Determinate tomatoes should have only the first sucker removed. Indeterminate plants should have the first three suckers removed, leaving the one beneath the first lower cluster. These tiny branches growing in the leaf axils can be used to start more plants by sticking them in the ground.

Staking

Tomato plants are tied to stakes to keep the fruit from touching the ground. Stakes can be wood, bamboo, rebar, or any material that supports 20 pounds of tomato plant. The tying material can be cotton twine, old pantyhose, rags, or any soft, non-abrasive material. Nylon twine should not be used because it tends to cut the tomato vine. Vines should be tied at 1-foot intervals. Cages work well with determinate varieties.

Side-Dressing

When the first fruit are about the size of a quarter, add nitrogen fertilizer at the rate of 1 pint of fertilizer per 100 feet of row. If you did not have your soil tested, or if you have had problems with blossom end rot, use calcium nitrate. If you know your soil calcium levels are above 1,500 pounds per acre, any nitrogen source will do.

Harvesting

Tomatoes start ripening from the blossom end.
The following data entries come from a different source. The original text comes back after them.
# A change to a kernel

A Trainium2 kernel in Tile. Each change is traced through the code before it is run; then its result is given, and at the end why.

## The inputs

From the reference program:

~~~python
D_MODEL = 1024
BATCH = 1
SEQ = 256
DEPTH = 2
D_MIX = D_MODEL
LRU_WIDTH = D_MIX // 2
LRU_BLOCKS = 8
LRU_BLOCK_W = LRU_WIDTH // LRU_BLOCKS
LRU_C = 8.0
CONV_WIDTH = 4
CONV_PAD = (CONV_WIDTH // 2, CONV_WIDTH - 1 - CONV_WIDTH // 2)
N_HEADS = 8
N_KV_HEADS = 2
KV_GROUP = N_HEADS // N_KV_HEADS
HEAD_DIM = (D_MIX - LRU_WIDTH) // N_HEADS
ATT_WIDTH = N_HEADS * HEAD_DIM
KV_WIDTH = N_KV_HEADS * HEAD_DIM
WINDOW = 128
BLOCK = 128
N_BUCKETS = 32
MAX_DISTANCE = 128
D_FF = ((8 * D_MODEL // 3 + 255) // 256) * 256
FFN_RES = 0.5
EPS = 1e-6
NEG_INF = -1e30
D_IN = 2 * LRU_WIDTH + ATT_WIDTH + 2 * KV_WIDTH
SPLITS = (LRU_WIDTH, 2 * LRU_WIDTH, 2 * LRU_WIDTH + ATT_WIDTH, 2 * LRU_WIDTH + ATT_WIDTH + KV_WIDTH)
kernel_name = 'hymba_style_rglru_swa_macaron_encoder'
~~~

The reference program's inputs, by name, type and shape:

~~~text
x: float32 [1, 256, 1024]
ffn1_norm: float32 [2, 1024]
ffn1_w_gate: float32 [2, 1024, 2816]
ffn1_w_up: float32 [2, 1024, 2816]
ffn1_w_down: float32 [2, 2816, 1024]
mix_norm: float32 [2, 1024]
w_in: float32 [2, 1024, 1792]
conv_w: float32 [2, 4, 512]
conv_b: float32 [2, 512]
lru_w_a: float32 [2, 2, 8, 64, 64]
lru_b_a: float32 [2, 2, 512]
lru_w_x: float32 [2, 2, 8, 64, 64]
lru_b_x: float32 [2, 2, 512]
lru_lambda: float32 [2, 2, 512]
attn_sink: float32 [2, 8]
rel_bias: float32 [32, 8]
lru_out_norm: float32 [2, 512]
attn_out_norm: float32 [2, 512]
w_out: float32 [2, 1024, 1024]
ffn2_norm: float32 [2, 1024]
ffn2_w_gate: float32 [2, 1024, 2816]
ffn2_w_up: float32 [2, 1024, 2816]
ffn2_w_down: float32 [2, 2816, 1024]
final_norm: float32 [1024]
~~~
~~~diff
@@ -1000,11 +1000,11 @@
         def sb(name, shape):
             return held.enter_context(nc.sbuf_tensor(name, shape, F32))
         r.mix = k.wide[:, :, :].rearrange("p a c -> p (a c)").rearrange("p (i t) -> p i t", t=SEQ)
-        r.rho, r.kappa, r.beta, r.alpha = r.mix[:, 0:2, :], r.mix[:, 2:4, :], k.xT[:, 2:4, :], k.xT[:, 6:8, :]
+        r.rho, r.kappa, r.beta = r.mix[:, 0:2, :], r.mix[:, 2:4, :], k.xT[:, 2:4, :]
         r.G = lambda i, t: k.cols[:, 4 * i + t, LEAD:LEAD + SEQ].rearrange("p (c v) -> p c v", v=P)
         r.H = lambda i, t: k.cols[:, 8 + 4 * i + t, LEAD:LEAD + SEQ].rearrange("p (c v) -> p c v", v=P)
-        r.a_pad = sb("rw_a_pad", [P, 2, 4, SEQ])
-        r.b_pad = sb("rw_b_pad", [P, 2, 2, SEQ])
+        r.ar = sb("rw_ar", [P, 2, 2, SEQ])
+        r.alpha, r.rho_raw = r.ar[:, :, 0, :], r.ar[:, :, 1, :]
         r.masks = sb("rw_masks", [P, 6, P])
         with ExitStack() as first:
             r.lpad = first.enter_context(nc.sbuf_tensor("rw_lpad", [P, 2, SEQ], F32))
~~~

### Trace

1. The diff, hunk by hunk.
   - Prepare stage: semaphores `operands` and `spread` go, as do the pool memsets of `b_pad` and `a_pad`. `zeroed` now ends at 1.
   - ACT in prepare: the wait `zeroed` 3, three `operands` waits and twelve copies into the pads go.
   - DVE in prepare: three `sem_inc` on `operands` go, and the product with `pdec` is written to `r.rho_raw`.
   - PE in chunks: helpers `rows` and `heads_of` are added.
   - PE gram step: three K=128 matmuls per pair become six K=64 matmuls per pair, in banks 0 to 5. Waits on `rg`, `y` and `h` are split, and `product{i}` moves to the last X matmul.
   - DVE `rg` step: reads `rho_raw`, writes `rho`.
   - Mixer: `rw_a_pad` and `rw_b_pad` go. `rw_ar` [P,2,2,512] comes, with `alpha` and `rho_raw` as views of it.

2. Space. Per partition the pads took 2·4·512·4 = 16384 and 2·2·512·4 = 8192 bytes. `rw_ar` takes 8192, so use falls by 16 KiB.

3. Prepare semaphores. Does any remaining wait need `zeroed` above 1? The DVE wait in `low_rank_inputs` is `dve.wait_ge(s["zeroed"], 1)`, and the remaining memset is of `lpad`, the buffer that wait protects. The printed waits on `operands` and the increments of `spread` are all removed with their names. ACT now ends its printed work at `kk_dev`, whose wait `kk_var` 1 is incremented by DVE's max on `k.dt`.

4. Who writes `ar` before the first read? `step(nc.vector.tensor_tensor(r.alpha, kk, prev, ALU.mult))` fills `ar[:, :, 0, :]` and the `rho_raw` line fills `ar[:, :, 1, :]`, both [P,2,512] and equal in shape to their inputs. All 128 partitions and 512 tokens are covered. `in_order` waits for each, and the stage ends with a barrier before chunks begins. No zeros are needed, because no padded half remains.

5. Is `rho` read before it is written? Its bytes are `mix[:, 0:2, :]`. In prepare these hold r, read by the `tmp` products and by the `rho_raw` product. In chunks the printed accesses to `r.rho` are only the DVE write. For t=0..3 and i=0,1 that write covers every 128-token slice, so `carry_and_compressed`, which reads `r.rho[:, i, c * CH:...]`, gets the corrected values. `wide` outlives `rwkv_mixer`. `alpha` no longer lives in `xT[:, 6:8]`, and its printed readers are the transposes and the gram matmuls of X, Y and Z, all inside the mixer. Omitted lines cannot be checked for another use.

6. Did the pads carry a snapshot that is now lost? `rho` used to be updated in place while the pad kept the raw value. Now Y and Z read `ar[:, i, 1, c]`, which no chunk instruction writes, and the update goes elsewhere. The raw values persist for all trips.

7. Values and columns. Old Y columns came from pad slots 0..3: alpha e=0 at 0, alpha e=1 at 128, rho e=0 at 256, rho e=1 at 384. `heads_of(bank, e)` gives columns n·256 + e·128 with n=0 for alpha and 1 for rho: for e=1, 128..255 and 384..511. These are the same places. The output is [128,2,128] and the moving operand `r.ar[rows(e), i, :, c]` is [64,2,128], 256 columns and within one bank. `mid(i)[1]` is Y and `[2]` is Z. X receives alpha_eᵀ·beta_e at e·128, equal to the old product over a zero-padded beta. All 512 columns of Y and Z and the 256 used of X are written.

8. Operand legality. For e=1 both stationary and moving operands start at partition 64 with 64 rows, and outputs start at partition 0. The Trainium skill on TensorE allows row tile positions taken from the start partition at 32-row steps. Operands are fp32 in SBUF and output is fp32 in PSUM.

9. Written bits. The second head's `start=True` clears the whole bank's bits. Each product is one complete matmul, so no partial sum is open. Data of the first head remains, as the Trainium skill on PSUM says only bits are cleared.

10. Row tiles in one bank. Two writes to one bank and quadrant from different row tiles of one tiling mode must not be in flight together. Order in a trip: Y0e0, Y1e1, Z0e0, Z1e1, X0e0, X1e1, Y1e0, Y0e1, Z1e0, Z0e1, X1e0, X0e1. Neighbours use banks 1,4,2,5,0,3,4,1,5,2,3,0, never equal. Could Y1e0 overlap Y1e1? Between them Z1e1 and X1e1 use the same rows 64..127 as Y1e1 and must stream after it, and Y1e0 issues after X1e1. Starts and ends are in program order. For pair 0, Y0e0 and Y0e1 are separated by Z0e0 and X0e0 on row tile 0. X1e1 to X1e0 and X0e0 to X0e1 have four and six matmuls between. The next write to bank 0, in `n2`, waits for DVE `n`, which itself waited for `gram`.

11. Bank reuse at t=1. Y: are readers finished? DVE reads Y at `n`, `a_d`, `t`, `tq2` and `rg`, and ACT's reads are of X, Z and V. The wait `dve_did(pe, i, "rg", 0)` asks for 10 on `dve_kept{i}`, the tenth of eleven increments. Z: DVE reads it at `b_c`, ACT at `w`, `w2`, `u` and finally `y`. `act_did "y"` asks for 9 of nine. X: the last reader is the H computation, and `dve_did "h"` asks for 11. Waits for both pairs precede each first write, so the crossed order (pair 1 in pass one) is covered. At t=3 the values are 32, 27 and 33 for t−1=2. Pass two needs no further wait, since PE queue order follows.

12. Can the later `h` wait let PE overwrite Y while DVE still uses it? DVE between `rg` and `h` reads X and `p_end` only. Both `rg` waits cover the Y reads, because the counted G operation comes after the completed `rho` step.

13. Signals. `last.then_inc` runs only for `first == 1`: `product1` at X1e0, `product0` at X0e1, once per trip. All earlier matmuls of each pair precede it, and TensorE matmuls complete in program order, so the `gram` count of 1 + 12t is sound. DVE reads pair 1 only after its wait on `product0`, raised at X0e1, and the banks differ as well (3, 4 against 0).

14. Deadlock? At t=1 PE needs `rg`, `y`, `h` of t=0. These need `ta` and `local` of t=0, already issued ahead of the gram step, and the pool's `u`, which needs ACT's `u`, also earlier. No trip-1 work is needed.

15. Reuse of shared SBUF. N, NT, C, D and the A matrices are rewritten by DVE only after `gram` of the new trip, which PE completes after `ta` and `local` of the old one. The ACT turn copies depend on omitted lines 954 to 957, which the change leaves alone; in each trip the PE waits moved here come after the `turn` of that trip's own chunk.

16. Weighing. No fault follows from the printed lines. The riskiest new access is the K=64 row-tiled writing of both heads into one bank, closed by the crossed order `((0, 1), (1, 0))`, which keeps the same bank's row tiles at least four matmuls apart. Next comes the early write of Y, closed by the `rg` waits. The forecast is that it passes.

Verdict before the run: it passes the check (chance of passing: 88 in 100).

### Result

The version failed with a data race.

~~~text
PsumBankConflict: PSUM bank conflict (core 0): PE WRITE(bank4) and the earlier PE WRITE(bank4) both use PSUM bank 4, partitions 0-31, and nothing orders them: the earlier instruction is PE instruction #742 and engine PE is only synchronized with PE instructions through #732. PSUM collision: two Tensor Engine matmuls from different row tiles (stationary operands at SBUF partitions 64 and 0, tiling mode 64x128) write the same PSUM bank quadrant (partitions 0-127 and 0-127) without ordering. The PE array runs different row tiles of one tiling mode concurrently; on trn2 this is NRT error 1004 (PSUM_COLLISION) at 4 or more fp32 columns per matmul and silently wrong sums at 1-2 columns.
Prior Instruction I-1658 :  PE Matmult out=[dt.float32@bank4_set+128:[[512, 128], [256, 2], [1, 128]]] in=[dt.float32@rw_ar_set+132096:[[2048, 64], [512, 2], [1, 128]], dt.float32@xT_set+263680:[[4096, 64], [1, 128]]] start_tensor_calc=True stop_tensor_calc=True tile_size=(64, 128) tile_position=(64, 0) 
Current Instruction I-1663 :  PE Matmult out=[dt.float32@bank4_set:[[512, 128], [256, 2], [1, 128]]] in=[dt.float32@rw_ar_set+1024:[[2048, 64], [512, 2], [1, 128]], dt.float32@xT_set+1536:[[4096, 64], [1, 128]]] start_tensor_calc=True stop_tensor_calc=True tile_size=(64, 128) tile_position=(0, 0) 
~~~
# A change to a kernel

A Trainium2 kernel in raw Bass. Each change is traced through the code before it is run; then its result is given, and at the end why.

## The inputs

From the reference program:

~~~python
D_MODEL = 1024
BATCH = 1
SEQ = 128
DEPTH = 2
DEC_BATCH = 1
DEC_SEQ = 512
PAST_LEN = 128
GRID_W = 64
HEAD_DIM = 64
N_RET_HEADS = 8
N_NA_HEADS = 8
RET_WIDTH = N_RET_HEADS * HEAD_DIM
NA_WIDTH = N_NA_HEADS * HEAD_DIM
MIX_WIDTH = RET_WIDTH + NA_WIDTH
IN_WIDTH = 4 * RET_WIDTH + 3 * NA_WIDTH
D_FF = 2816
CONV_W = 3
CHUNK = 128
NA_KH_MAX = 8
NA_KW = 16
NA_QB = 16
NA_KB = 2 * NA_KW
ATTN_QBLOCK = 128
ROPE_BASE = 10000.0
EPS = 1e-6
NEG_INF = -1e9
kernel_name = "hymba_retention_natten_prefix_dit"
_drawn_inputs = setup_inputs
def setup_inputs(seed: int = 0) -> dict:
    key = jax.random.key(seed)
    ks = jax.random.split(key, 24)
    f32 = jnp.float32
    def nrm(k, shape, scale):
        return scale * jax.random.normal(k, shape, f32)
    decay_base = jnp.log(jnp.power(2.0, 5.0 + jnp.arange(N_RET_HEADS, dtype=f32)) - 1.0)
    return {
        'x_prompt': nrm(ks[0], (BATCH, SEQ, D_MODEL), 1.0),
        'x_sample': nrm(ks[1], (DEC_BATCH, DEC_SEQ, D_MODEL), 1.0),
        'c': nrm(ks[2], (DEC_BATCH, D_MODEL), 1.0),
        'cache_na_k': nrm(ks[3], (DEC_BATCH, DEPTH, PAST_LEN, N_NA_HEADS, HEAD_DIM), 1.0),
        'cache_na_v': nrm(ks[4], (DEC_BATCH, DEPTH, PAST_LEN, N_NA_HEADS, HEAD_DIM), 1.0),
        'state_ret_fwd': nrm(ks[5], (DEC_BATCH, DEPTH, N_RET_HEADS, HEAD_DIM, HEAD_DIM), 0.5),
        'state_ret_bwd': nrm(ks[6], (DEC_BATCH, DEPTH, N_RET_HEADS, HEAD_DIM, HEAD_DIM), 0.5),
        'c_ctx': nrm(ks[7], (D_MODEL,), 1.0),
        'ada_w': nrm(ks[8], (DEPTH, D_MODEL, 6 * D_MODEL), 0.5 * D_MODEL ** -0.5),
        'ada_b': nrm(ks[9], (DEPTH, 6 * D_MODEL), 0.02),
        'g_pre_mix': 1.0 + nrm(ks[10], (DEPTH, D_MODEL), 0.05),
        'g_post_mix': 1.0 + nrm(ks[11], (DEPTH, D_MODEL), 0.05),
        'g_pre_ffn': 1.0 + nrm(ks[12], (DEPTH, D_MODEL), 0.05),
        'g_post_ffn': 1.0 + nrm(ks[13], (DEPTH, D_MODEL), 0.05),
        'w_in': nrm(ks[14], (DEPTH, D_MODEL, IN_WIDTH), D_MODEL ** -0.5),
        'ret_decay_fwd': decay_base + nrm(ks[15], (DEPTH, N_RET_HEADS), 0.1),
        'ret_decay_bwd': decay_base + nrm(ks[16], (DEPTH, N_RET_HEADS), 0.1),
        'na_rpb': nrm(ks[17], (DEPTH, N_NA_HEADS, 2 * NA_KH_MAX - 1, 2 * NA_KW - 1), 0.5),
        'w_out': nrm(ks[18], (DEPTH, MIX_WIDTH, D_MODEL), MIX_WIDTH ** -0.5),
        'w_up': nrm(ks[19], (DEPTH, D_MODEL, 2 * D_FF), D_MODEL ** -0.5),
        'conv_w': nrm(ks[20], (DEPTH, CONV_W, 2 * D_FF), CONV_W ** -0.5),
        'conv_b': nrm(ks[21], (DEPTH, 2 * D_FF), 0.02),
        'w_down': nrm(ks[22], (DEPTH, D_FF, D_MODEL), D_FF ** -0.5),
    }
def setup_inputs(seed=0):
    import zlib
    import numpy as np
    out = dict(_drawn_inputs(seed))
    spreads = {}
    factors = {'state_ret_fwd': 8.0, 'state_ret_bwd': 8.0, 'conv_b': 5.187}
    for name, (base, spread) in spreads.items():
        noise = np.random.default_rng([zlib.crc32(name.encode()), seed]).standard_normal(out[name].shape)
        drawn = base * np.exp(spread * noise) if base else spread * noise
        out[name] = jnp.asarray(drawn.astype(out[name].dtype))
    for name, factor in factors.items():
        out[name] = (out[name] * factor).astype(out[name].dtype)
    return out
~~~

For the sweetest, most flavorful tomatoes, allow the top of the tomato to get red before harvesting. The riper the tomato, the less acidic it tastes. If you are going to can red ripe tomatoes, add lemon juice to prevent microorganism growth.


Information Sheet 1797  (POD-10-15)

By David Nagel, PhD, Extension Professor, Plant and Soil Sciences.

Copyright 2015 by Mississippi State University. All rights reserved. This publication may be copied and distributed without alteration for nonprofit educational purposes provided that credit is given to the Mississippi State University Extension Service.

Produced by Agricultural Communications.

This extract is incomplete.